ドラマ『アイアンハート』第2話「トンデモAI」の監督は第1話と変わらずサム・ベイリーが担当する。脚本はドラマ『イン・ザ・ダーク』(2019-2022) などに参加していたマラリー・ハワードが手掛けている。
『アイアンハート』第2話の冒頭では、前話のラストで誕生したナタリーのAIが「J.A.R.V.I.S.」のように「N.A.T.A.L.I.E.」という表記であることが明かされる。N.A.T.A.L.I.E.は原作コミックにも登場している。
3Dで投影されるナタリーの服装はナタリーとリリの継父が死んだ日のガレージでの姿と同じで、前日にリリがあの日のことを思い出していたことで再現されたようだ。リリはワカンダのAIであるグリオを再現しようとしていたが、むしろトラウマである死んだ親友がAIとして蘇ってしまったのである。
ナタリーAIの存在を認めたくないリリだったが、ナタリーの弟のエグゼビアからサバのライブに誘われる。サバとはシカゴ出身のラッパー/プロデューサーのSabaのことだ。
海賊っぽい仲間たち
パーカーの会議に呼び出されたリリは、メンバーの紹介を受ける。ハッカーのスラッグはマドリプール出身で、違法オンラインカジノで荒稼ぎしていたところをスカウトされたという。マドリプールといえばドラマ『ファルコン&ウィンター・ソルジャー』(2021) に登場した犯罪都市だ。2026年配信のドラマ『ヴィジョンクエスト(仮題)』でも登場が噂されている。
ちなみに回想シーンではスラッグがドラァグクイーンをしていた頃の様子が見てとれる。各メンバーの過去を紹介する回想シーンは短いながらも楽しく、「アントマン」シリーズでのルイスの回想を彷彿とさせる。

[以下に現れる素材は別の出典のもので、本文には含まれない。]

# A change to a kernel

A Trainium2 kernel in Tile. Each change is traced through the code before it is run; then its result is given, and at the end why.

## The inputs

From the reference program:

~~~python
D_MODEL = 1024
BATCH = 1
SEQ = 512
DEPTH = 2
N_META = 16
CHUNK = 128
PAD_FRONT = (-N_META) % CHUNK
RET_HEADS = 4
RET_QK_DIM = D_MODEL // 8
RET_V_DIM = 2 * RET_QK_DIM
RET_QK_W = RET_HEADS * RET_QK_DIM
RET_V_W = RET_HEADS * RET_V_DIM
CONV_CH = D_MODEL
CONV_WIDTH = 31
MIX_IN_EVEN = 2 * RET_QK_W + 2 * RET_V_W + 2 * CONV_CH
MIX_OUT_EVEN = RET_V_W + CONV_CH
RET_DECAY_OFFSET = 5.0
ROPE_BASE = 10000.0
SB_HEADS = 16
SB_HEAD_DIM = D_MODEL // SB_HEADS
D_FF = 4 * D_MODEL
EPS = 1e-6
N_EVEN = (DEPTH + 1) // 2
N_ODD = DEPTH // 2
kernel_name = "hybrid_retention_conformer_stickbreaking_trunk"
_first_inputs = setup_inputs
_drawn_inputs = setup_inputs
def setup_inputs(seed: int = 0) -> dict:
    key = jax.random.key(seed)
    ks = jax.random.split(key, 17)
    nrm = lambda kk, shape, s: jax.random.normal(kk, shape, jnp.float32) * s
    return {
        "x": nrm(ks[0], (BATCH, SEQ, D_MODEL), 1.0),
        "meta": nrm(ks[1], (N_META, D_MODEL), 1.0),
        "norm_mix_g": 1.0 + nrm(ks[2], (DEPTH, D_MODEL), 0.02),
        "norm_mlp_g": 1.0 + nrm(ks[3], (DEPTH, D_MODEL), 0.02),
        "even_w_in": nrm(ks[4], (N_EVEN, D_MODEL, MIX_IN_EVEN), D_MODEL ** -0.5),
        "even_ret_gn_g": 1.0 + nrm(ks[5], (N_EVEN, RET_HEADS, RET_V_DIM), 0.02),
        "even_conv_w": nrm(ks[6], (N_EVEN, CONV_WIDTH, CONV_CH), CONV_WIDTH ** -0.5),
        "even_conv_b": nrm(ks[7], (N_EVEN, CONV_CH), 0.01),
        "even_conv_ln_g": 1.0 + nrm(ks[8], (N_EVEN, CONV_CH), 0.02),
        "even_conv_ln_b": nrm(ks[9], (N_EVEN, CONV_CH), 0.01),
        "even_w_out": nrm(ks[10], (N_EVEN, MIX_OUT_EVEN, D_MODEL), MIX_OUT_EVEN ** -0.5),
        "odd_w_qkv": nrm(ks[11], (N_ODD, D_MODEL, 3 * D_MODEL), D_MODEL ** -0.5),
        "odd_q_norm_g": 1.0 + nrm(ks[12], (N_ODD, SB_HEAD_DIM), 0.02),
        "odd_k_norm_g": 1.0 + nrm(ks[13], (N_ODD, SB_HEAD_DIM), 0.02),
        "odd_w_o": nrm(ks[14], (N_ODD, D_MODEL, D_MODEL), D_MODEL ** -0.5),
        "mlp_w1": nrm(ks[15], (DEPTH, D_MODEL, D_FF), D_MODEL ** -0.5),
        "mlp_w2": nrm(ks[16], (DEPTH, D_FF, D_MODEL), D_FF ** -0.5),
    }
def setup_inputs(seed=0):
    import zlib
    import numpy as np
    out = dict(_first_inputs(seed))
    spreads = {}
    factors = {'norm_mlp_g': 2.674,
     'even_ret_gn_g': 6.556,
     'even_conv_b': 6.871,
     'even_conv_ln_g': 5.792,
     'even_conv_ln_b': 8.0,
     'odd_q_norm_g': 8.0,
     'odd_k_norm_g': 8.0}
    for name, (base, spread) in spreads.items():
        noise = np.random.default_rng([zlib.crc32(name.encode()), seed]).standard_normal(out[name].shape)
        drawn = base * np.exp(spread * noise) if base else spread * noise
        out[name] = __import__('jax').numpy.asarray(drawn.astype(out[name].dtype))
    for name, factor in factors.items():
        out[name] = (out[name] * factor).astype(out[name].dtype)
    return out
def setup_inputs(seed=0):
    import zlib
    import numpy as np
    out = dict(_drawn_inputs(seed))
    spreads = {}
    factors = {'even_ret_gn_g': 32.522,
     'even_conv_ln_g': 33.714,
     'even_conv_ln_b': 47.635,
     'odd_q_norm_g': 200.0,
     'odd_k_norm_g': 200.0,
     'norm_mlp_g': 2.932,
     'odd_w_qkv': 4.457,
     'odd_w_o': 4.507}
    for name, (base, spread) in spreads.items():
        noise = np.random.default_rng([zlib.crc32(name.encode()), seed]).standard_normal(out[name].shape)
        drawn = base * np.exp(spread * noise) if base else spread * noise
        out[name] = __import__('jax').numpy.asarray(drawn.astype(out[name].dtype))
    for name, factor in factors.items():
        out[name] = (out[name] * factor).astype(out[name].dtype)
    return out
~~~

反則でリーグから追放され、ストリートファイトで稼いでいたアスリートのロズとジェリ、爆破のプロであるクラウン、スティレット(短剣=ナイフのこと)が得意なパーカーのいとこのジョン……ワルの一味だが楽しそうで海賊っぽさもある愉快なチームだ。
スチューは本当にクビになったようでリリが入れ替わりでチーム入り。シェイラ・ザラテが率いるトンネル社が、シカゴの貨物トンネルを個人用高速道路に生まれ変わらせるプロジェクトの試運転を行うため、システムに侵入して妨害するというのが今夜の計画だ。ミステリオチームも最初はこんな感じだったのだろうか。
ジョーを演じるのは…
アーマーを修理するリリが起動しようとする「リパルサー」は、アイアンマンの掌にも装備されていた光学兵器だ。ナタリーAIは闇サイトでパーツを持っていそうな人物として近所のジョー・マクギリカディを発見。リリはジョーに会いにいくことにする。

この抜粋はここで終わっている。